Automate Ubuntu Backups with Cron and TAR

Using Daily Cronjobs and TAR to Backup Data on a Ubuntu Desktop

Being relatively new to the world of Linux, I am often overwhelmed by the functionality that is built into the Linux operating systems that was previously unavailable to me under the Windows platform. This was the case when
 I discovered two powerful built-in pieces of my Ubuntu 7.10 Desktop software: cron and TAR. Cron is a daemon that runs in UNIX and Linux systems that automates tasks. A fresh install of Ubuntu has many cron scripts already installed. Cron will run hourly, daily and monthly, and you can see these scripts by looking in the /etc/cron.hourly, /etc/cron.daily, and /etc/cron.monthly directories. Each file under those directories is an executable script that gets called by the cron daemon either hourly, daily or monthly. So imagine any task that you can write a script for in Linux can now be executed automatically. Isn't that the main goal of computers, to automate mundane human tasks?
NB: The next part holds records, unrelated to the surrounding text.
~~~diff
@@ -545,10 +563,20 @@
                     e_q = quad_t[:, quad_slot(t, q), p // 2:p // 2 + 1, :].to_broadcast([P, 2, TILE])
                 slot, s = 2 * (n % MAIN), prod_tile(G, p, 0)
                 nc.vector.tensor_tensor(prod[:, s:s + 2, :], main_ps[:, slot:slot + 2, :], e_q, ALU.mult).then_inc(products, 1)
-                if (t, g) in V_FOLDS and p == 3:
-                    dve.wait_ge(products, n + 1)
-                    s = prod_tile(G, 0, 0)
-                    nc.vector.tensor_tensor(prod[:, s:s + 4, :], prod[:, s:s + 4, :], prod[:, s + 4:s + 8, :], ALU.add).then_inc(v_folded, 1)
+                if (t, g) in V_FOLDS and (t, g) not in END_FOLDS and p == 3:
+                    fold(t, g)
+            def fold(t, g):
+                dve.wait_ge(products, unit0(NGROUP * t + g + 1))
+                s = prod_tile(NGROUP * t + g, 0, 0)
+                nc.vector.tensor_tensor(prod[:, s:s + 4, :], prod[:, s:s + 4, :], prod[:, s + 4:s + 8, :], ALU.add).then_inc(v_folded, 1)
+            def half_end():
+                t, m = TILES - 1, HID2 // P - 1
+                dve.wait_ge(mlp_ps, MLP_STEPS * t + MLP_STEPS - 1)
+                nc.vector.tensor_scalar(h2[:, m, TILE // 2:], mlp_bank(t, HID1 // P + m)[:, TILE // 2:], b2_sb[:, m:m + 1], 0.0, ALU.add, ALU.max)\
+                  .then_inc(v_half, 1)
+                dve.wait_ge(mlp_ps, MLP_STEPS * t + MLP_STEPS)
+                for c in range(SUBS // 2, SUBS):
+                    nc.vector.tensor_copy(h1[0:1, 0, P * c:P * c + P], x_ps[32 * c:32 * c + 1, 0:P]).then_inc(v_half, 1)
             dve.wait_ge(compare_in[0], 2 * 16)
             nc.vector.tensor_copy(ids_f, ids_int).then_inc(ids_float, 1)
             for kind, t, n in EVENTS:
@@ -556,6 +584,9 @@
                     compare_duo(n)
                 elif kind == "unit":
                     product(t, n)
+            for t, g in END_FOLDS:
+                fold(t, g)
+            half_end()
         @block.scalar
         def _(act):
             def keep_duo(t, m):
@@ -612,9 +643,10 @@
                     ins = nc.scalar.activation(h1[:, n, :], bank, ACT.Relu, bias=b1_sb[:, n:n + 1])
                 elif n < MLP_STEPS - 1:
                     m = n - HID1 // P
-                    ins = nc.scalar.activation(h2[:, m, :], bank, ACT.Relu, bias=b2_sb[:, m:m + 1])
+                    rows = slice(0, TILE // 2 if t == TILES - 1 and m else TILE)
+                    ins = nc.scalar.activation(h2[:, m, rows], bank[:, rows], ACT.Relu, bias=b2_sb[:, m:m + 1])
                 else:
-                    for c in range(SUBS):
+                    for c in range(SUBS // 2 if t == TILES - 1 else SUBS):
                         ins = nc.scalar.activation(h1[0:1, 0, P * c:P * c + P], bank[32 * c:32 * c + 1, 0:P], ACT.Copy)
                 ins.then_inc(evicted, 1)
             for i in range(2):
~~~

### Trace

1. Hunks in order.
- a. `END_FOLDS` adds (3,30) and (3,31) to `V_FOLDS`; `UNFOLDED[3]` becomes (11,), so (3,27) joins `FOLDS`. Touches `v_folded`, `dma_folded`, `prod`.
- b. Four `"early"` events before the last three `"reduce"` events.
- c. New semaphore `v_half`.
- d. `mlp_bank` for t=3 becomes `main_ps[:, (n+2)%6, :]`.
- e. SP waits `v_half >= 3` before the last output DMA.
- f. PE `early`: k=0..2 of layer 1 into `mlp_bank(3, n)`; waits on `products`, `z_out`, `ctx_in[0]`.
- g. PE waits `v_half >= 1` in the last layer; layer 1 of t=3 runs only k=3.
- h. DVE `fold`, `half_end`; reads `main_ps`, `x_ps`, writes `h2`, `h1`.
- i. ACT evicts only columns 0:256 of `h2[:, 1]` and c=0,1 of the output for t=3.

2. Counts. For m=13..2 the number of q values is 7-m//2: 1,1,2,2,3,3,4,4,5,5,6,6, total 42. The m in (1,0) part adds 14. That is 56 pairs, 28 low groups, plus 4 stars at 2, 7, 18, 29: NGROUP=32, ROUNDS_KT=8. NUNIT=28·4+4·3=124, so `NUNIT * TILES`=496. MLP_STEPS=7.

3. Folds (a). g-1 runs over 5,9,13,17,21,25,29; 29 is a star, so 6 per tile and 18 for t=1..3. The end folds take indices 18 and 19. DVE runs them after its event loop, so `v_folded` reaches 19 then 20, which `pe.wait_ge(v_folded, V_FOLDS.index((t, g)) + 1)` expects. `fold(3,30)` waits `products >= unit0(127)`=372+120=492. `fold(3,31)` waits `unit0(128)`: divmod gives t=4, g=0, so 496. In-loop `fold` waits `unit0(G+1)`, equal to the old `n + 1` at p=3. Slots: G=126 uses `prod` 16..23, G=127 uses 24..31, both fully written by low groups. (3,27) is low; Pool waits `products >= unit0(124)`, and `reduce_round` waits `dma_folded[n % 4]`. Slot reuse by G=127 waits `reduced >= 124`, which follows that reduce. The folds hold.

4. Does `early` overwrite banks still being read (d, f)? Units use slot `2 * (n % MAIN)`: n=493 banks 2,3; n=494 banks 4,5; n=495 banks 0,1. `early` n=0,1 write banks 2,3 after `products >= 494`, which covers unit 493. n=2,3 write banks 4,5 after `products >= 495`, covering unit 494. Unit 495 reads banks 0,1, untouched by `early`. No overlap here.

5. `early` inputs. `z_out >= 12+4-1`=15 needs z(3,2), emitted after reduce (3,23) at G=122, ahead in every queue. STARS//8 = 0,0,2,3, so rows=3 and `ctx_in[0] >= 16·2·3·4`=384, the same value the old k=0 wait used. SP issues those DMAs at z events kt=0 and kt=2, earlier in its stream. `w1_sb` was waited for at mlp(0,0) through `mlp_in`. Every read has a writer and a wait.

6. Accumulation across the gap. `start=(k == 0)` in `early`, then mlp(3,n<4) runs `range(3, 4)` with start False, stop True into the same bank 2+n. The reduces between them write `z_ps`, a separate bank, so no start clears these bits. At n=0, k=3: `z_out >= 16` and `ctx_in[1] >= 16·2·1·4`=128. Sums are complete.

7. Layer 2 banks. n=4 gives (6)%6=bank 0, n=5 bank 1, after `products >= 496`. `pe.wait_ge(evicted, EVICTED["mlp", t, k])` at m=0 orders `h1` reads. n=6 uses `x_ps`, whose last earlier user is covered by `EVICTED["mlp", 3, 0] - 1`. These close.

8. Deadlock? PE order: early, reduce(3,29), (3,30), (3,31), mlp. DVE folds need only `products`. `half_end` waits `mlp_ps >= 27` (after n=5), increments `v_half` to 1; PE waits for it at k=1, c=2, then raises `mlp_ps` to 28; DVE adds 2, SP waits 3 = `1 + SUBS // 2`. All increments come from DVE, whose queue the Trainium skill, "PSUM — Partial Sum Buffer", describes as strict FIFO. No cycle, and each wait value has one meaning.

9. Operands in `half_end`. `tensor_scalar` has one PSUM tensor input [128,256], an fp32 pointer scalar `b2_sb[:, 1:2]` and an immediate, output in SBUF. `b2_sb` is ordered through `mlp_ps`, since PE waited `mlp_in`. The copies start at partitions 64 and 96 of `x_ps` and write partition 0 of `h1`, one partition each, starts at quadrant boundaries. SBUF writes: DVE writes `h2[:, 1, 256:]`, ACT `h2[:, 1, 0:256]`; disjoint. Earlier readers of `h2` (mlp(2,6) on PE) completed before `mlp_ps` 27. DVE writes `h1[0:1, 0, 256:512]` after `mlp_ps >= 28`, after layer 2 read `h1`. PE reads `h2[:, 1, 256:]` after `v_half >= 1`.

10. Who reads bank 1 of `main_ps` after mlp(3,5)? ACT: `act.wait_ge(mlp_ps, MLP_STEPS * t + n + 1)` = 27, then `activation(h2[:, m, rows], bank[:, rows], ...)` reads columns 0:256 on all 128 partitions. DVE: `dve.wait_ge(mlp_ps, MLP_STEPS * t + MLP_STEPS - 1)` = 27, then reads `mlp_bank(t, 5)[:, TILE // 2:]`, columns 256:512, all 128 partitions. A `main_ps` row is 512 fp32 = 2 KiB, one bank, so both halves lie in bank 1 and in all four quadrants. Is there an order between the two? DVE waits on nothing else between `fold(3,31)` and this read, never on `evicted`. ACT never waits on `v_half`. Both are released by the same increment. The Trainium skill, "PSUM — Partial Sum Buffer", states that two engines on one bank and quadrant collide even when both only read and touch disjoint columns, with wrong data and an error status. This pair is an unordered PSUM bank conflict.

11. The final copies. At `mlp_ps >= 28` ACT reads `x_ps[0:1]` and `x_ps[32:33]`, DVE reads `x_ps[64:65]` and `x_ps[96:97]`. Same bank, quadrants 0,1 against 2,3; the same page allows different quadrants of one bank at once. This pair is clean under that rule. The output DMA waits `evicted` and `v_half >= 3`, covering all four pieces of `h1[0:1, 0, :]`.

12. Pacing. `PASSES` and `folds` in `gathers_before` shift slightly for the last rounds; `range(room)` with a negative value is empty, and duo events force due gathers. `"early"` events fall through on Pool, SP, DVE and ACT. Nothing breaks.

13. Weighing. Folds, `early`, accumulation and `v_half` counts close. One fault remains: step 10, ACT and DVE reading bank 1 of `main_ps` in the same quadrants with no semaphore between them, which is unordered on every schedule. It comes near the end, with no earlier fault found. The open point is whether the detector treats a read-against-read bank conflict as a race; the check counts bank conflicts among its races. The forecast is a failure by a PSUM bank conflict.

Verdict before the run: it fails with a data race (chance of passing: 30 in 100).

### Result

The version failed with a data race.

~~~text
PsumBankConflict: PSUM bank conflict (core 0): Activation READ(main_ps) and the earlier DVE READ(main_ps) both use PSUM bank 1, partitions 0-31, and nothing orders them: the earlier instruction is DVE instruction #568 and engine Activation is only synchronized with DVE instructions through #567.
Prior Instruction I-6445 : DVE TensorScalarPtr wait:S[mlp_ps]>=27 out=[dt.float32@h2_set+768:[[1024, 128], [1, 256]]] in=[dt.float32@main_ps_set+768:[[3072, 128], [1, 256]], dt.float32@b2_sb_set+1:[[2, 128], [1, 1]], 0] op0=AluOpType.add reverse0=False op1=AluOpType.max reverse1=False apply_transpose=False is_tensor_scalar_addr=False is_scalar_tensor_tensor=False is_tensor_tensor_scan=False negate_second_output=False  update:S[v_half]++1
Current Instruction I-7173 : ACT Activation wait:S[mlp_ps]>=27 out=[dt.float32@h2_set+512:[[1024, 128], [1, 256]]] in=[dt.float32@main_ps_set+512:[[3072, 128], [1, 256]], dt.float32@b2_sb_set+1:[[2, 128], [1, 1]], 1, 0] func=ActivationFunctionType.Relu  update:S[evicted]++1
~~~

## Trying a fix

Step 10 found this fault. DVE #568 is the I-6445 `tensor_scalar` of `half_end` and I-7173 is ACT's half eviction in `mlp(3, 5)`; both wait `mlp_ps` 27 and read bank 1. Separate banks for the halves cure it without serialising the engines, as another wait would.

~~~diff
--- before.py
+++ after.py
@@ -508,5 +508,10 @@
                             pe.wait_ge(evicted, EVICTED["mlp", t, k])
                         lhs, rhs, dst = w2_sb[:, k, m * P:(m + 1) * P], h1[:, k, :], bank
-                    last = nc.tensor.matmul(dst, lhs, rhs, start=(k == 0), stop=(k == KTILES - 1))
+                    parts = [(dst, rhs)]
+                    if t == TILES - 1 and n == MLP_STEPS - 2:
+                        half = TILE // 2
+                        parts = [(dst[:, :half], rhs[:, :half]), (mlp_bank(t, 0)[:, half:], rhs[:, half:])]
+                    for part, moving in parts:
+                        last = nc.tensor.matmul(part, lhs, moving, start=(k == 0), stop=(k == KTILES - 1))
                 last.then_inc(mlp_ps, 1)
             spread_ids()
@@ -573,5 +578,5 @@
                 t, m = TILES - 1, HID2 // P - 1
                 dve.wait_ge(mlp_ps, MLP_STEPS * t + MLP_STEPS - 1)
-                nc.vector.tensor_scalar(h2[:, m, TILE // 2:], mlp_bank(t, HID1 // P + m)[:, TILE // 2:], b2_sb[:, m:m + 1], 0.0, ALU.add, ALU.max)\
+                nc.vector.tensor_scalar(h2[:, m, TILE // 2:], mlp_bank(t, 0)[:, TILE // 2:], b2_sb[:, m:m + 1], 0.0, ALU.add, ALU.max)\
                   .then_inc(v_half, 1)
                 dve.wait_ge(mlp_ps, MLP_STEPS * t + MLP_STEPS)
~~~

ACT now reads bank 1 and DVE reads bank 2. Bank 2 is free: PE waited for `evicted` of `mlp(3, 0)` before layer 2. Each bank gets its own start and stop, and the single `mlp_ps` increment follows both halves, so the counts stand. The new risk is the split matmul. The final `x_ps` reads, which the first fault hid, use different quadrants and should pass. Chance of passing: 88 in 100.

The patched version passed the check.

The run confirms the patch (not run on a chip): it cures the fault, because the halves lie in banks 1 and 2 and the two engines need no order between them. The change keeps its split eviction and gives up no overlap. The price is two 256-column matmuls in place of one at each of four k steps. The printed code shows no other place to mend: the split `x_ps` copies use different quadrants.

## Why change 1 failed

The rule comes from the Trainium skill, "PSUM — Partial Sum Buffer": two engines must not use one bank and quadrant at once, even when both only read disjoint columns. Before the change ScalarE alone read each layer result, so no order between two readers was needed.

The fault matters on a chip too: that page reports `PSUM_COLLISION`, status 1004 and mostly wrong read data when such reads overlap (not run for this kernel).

TAR is the next internal program that I have come to love. TAR is a tape backup archive file program. It basically allows you to pull in tons of data, and make a copy of that data into one file for backup purposes. In Windows, in order to create a stable backup, I'd have to use something proprietary. Which means purchasing software. The built-in Windows backup software leads a lot to be desired, but generally, all Windows backup software will to the same thing. It will compress the files into a proprietary file format. Now, if I did have a disaster, I'd have to find or build an emergency recovery disk just to restore the files back into the computer. As I've referred in previous articles, the main reason to switching my home PCs to Linux was ease of recovery and re-installation over Windows. In the Linux world, I can use TAR to extract all my backed up files, and the file permissions and ownership (something critical in the Linux world) are preserved. So my goal was to use cron daily scripts and TAR to automate a daily backup routine that would ensure my data is preserved. Once I had that data into one file, the last step would be to figure out how to automate an ftp upload of my data to a separate PC for offline storage.